As he trudged back toward his car, I turned to Estelle. “What’s the dicho mean?” I didn’t know much Spanish-what three years in a North Carolina high school forty years before could teach. I didn’t mind when others settled into their home language, leaving us gringos behind. After all, it was my choice to remain so clumsy and inept in that language of the border.

“Literally, ‘the devil knows more because he’s old than because he’s the devil.’ A colorful way to say that experience is the best teacher.“

“Ah. Well, we’ll see. Right now, I’m feeling just this side of stupid.” I sighed. “Are you ready to meet some people who may not be so excited to meet us?”

“Yes, sir.” No hesitation there.

Chapter Ten

The Posadas County maintenance barns were on north Third Street. If Third had crossed the big arroyo that scarred the north side of the village, it would have intersected Highland in a quarter mile or so. The county barns and bone yard were close enough to Highland that anyone working outside should have been able to hear a rifle shot clearly.

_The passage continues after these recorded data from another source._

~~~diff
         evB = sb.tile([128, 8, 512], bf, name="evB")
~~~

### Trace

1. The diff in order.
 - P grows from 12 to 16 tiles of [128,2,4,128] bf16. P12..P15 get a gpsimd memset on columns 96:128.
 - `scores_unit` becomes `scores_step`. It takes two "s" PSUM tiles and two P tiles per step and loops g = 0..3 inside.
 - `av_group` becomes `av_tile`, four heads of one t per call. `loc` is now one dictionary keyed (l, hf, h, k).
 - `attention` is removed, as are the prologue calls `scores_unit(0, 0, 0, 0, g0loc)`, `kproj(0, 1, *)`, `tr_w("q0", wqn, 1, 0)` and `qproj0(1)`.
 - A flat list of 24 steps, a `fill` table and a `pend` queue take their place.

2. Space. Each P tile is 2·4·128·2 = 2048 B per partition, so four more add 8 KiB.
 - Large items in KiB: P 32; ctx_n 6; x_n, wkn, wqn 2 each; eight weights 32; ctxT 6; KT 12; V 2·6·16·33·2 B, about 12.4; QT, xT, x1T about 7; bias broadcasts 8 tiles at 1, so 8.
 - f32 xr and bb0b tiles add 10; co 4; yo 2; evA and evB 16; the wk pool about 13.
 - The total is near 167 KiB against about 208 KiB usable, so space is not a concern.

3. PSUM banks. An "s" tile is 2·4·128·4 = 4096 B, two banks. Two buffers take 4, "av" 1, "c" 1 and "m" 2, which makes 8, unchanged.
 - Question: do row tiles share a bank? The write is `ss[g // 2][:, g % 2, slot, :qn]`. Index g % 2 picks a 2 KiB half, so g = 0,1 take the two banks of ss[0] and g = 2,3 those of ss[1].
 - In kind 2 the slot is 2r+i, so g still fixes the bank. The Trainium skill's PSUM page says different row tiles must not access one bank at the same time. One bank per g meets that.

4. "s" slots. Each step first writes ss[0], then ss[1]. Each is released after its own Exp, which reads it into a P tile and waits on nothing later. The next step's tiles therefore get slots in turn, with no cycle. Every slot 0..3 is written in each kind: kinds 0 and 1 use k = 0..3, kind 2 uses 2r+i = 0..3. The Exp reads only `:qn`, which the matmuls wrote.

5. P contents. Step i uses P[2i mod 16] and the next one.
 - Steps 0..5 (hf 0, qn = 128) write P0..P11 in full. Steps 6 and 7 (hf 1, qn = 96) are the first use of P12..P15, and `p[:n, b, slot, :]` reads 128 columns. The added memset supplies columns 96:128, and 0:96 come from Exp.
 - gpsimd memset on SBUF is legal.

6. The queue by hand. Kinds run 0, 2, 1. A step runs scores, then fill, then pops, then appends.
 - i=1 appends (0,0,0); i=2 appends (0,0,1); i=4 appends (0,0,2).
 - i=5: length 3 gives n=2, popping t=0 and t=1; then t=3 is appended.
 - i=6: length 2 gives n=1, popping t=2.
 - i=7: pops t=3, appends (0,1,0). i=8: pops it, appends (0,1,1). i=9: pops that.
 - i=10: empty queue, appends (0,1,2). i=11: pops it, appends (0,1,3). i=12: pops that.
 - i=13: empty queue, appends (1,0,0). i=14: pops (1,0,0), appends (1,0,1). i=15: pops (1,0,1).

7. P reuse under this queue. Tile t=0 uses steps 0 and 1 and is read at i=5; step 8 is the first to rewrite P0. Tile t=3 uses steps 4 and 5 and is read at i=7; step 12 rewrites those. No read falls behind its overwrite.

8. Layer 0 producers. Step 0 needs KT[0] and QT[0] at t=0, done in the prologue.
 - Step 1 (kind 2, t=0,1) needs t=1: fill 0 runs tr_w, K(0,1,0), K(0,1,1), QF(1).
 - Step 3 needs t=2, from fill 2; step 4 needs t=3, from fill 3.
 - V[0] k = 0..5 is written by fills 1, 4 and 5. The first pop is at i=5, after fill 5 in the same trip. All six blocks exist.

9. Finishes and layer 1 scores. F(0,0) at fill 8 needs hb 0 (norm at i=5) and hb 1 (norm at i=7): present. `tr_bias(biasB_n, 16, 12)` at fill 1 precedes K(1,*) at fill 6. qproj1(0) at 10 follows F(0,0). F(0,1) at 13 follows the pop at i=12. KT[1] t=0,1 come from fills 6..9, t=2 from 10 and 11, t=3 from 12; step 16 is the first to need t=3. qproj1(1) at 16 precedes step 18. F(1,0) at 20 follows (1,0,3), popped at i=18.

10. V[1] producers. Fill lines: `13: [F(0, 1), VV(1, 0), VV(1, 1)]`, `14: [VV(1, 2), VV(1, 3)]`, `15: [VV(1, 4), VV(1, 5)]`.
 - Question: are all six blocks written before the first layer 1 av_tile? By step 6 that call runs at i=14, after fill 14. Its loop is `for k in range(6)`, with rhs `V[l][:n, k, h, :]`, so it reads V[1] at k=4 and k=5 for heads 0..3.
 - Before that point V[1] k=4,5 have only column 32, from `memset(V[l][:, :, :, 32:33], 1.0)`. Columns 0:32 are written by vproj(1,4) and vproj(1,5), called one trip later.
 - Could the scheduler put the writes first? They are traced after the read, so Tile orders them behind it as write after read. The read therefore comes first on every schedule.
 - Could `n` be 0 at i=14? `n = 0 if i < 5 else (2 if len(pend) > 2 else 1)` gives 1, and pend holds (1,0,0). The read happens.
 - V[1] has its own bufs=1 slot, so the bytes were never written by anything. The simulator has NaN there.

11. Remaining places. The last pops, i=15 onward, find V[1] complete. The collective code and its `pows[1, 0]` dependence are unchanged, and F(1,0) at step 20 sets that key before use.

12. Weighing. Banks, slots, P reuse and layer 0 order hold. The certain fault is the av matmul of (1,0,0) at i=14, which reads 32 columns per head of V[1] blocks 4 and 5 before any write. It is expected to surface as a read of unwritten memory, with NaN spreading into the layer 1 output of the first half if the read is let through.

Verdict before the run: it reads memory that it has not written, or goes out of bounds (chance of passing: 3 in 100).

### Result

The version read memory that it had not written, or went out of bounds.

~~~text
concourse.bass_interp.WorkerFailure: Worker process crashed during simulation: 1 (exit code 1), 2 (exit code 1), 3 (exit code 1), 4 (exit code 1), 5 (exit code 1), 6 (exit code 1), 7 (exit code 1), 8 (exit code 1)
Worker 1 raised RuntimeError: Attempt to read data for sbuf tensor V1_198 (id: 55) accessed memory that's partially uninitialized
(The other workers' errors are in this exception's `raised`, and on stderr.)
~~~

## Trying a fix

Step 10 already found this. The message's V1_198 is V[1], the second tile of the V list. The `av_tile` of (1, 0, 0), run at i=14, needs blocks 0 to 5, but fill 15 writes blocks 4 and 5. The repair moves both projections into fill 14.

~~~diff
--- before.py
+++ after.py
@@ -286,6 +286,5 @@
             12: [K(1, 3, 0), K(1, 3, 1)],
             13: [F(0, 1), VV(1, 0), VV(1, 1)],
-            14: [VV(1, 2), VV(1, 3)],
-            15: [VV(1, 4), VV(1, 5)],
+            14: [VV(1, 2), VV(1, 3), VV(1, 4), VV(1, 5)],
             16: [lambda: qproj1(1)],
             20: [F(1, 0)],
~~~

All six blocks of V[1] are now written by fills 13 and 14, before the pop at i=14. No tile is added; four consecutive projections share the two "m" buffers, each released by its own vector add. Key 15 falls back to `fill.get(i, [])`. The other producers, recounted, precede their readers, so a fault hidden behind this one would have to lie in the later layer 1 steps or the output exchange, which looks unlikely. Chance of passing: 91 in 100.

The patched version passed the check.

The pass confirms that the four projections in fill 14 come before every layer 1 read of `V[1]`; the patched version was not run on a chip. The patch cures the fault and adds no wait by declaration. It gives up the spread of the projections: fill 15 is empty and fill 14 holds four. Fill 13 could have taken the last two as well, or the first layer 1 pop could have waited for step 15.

But this was the rural southwest. Shooters abounded, whether slaying beer cans on the mesa, rattlesnakes invading the yard, or ravens ravaging a song bird’s nest. No one took particular notice of gun shots. Shots.

This had been, as far as we could tell, a single shot, in my book one of the most lethal sounds. One bullet was all it took if the shooter knew what he was about and conditions were right. During hunting season, if I heard blam, blam, blam, blam, I could guess that the deer or elk or antelope had probably escaped unscathed, the flurry of bullets kicking dust. But one, solitary, definitive blam…that was a different scenario. A critter dropped in his tracks. Or Larry Zipoli dead before he could move a hand to the gearshift, or duck to safety.

I swung 310 through the boneyard’s generous gate in the chain link and razor wire boundary fence, and drove cautiously through all the junk before reaching the maintenance office, housed at the north end of a long, steel building with four gigantic bay doors. Two were up, two down. In one, a twin-screw dump truck was resting on jacks, its hind-most differential in a thousand pieces. One of the county pick-up trucks was backed into the other open bay.

Parking directly in front of a single door marked Office, I lowered the front windows on both sides, then nodded at the mike without reaching for it. “PCS, three ten is ten six, county barn.”

Without hesitating, Estelle slipped the mike off its hook and repeated the message, her tone measured and pronunciation distinct without being exaggerated.